In the novel Moby Dick, there is a scene in which Ahab has a
huge argument with his first mate Starbuck.  Starbuck is worried that they
are committing blasphemy in Ahab’s monomaniacal pursuit of the white whale
(“It’s just a whale!”, but Ahab cuts him off saying –

“ . . . All visible objects, man, are but as pasteboard
masks.

But in each event in the living act, the undoubted deed
there, unknown but still reasoning thing puts forth the mouldings

of its features from behind the unreasoning mask. If man

will strike, strike through the mask! How can the prisoner

reach outside except by thrusting through the wall? To

me, the White Whale is that wall, shoved near to me. He
tasks me; he heaps me; I see in him outrageous strength, with an inscrutable
malice sinewing it. That inscrutable thing is chiefly what I hate; and be the
White Whale agent, or be the White Whale principal, I will wreak that hate upon
him. Talk not to me of blasphemy, man; I’d strike the sun if it insulted me. .
. ”

 Moby Dick is God almighty wearing the mask of a whale,
the world is a facade of paste board masks and, Ahab, that embittered mystic,
will penetrate this mask and strike at God by killing His whale.  In
Freudian psychology this is called “transference” when a neurosis is
projected from the patient onto another person, often the therapist, as a way
of avoiding confronting their issues. My experience is that this can occur in a
kind of interior mythology, where an actual person can become associated in
your thoughts obsessively with a specific fear inside of you, even though that
person has nothing actually to do with that fear.  But in your mind, in
your emotions, that person acquires the representative mask of that fear. 
Some of the women who had been my admirers and then pushed me away acquired this
mask in my thoughts until I could hardly think of them without fear.  One,
a fear of disapproval.  Another, a fear that I would never have social
standing or acceptance.  That I would always be kind of poor and beat
down, a nobody in the eyes of sophisticated people, the people I longed to be
most accepted by.  I became afraid of these women who had once been
admirers.  These masks stayed with me constantly and with the falling of
my star my emotional turmoil boiled into panic.

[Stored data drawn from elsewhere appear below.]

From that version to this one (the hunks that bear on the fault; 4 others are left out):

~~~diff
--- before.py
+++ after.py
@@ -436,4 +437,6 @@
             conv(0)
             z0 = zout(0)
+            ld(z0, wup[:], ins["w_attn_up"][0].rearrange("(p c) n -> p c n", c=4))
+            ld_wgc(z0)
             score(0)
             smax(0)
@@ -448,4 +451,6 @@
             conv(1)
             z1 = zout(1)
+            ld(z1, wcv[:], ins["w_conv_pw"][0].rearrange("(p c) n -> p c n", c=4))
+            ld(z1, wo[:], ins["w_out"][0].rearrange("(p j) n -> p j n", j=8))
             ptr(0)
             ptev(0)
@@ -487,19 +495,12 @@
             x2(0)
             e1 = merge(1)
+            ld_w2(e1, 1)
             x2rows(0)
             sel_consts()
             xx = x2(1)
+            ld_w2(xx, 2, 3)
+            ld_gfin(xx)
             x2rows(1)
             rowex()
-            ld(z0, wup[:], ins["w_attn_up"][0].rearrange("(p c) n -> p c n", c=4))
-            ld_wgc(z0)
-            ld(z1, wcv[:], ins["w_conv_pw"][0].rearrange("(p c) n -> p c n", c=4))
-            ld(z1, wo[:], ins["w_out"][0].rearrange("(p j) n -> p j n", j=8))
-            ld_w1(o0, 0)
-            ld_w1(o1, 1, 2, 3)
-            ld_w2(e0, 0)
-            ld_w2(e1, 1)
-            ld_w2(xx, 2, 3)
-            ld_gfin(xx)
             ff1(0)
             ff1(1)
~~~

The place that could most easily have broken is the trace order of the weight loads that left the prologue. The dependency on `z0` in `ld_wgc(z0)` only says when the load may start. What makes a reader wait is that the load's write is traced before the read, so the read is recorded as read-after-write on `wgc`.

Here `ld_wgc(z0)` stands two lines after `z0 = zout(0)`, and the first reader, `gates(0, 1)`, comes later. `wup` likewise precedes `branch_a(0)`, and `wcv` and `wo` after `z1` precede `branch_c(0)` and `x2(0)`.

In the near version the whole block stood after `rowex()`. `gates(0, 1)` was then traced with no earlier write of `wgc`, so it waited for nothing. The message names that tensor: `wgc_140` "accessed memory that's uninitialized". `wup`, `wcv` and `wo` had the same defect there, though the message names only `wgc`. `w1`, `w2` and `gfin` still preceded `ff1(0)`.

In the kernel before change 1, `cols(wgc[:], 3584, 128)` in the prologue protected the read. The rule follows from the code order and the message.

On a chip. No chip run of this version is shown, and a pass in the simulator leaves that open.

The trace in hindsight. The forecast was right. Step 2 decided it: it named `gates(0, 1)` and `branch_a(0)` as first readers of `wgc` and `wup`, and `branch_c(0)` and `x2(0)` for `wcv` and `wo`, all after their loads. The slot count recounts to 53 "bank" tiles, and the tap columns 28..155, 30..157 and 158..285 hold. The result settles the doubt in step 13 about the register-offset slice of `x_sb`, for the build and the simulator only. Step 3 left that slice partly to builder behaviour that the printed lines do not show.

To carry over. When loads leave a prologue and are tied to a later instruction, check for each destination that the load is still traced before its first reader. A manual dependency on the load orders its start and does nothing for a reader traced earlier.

As my vanity fermented to sourness I alienated the one
goddess left in my life – the muse.  She ultimately fled from me and I
couldn’t write anymore.  The magic was just gone.  That was when I
bailed out on OGG.  I think this is the kind of thing that gets famous
people killed.  I was never famous, but I had a taste of what it would
feel like to have fans.  It wrecked me. 

A writer writes.  That’s what makes a writer.  Not
publication, nice if you can get it, not money, nice if you can get it, not
even readers, nice if you can get them.  A writer writes.  That’s the
part you get to keep. You can’t be a rock star.  You have to be a
musician.  The act of creation never ends.  Everything else is
extra.

Garceus

3 Comments

  1. Lisabet Sarai

    "Writing was my way out of that solitude. Black ink looping from my fountain pen like dark silk spinning webs of fantasy and desire."

    It astounds me that you can write two sentences like the above yet believe your muse has fled.

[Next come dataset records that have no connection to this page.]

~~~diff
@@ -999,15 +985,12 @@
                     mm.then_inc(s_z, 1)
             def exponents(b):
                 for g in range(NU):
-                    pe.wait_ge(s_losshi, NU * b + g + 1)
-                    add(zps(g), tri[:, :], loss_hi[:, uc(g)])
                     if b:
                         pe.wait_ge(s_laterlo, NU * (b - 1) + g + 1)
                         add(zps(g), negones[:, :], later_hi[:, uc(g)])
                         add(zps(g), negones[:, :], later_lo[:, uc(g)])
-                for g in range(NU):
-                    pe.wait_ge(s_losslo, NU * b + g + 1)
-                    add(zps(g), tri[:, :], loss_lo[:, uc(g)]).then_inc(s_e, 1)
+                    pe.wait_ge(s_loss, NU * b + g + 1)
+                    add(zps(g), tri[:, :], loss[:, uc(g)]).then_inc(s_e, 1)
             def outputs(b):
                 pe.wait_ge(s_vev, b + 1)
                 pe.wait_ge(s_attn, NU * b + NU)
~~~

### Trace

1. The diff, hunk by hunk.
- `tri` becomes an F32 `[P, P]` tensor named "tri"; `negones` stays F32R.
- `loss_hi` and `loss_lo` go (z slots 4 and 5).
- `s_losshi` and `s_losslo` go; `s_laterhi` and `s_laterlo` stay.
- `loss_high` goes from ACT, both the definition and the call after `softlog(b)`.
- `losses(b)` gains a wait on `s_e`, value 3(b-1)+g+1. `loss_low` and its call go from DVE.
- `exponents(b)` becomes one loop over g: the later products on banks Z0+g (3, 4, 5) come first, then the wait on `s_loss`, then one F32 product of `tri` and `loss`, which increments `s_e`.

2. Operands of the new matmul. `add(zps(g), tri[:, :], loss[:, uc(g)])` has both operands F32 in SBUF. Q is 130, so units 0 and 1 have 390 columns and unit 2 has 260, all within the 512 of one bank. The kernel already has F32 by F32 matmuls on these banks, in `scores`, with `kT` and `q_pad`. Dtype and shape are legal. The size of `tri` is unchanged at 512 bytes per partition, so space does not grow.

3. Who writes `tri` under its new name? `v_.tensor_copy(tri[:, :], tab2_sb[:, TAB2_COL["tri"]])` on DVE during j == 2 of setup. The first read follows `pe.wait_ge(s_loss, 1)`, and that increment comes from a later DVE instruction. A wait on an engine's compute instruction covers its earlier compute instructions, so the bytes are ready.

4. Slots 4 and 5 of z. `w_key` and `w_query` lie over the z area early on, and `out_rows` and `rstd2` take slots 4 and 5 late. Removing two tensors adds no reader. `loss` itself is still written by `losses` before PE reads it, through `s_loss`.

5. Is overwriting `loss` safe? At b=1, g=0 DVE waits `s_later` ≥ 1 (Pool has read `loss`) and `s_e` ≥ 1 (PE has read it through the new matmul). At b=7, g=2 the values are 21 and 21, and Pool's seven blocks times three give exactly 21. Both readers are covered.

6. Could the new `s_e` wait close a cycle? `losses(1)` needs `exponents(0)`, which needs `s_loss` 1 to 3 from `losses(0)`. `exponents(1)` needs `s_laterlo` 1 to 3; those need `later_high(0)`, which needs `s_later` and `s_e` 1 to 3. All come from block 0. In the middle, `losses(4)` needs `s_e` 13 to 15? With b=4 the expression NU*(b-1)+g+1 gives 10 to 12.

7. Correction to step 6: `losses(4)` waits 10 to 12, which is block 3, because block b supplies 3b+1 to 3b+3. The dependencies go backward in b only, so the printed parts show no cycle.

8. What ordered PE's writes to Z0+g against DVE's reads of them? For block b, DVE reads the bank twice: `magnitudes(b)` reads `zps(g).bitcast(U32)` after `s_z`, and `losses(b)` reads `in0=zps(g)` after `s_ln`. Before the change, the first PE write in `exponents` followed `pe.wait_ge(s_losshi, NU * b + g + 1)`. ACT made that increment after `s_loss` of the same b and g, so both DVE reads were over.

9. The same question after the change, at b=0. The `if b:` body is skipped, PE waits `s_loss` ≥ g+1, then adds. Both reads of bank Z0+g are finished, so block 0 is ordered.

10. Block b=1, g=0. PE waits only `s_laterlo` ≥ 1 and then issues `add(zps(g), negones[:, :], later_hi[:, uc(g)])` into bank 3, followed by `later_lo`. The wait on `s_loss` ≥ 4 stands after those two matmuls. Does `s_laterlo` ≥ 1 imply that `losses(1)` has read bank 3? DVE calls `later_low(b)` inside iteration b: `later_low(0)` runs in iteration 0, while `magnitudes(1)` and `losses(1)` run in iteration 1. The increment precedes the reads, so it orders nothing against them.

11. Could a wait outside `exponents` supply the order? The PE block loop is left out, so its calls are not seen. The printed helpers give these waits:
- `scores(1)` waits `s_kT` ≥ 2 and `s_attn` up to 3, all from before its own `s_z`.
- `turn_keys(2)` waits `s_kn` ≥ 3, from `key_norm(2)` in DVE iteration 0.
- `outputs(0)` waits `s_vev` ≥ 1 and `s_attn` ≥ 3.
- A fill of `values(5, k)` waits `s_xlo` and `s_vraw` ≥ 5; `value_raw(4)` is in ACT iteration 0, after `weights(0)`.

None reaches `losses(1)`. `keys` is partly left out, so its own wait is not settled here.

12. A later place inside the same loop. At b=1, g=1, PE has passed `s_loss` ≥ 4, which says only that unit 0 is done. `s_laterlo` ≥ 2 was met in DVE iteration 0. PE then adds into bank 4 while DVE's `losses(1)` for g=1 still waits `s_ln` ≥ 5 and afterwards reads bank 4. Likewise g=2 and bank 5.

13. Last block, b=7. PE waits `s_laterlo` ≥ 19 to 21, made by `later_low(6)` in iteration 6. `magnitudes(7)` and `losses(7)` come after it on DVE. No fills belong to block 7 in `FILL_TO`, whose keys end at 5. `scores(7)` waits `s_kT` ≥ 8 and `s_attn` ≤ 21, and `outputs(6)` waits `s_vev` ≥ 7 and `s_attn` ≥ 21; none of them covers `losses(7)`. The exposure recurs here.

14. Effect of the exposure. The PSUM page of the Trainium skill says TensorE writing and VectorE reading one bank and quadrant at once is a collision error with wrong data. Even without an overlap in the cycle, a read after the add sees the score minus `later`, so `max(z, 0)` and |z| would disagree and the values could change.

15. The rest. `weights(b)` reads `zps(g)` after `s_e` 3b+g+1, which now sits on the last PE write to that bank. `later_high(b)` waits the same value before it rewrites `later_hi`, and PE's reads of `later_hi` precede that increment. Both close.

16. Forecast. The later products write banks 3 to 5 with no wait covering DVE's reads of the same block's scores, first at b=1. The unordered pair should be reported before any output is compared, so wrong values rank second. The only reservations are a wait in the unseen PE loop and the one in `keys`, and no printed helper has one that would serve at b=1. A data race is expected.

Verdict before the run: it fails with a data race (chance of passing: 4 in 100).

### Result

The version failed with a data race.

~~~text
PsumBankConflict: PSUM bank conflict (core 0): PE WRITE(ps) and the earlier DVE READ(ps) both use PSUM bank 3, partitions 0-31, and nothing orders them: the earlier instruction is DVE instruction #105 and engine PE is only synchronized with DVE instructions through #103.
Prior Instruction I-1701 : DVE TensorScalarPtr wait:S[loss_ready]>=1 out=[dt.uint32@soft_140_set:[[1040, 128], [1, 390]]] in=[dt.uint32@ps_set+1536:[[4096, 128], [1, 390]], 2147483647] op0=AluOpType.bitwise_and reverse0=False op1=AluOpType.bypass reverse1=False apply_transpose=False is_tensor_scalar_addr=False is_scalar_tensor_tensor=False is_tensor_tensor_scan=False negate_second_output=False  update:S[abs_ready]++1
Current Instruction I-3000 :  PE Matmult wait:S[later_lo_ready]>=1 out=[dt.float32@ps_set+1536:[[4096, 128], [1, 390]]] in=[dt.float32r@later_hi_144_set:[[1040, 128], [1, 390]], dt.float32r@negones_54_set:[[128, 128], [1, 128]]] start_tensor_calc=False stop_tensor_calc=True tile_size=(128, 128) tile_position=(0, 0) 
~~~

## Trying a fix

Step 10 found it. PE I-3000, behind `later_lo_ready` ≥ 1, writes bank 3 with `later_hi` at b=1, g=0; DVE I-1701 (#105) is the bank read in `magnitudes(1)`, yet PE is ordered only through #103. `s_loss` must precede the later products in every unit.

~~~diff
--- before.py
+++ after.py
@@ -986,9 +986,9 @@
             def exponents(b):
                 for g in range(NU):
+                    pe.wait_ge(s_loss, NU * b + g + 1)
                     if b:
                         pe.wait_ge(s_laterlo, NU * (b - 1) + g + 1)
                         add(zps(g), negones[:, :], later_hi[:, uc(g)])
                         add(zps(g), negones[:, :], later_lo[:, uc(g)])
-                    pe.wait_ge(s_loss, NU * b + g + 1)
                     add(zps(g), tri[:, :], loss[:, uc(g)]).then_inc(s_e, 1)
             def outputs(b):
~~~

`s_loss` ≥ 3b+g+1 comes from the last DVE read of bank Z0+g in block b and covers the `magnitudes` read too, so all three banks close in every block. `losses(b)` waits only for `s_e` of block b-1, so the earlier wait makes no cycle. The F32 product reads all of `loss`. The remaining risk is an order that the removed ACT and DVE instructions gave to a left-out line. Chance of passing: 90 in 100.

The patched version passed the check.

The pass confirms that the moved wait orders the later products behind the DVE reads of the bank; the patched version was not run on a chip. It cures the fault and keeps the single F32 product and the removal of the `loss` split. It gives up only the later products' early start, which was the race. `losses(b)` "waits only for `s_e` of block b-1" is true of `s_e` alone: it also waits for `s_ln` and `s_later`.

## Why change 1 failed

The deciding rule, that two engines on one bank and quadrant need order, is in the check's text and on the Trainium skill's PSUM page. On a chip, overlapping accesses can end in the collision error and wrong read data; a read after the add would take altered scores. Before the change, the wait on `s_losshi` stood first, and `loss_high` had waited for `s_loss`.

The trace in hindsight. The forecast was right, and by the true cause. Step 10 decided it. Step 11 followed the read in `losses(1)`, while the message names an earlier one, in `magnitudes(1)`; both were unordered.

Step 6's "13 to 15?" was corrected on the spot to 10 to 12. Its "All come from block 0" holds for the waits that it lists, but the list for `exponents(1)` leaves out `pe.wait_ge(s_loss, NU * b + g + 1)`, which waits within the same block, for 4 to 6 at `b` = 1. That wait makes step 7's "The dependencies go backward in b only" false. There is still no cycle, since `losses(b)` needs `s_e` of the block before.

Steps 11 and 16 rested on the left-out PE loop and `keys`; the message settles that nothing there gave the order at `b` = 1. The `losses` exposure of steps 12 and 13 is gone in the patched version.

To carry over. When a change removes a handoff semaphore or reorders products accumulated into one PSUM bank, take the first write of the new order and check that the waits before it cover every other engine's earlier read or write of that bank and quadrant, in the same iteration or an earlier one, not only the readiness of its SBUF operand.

    I'm glad you're emerging, though, from the dark night of your soul.

    Hugs.

  2. Donna

    I just returned from a trip to the East Coast where one of my stops was the birth home of Nathaniel Hawthorne as well as the Customs House where he conceived The Scarlet Letter. I learned that he also was a solitary man in his youth, who was so devastated by the rejection of his first novel, he burned the manuscript. Even as he gradually gained success in publishing, he was all too aware that the majority of the people around him didn't know or care about his work. Even writers whose names live on experienced the same things that you do, that many of us do. I agree with Lisabet that this eloquent and honest essay shows that your talent and your muse is still with you. We must all remember that fame and fortune are hollow. The love of storytelling only is the heart and soul and life. Please keep writing!

  3. Jean Roberta

    What Lisabet and Donna said, Garce. I don't believe you will ever stop being a writer.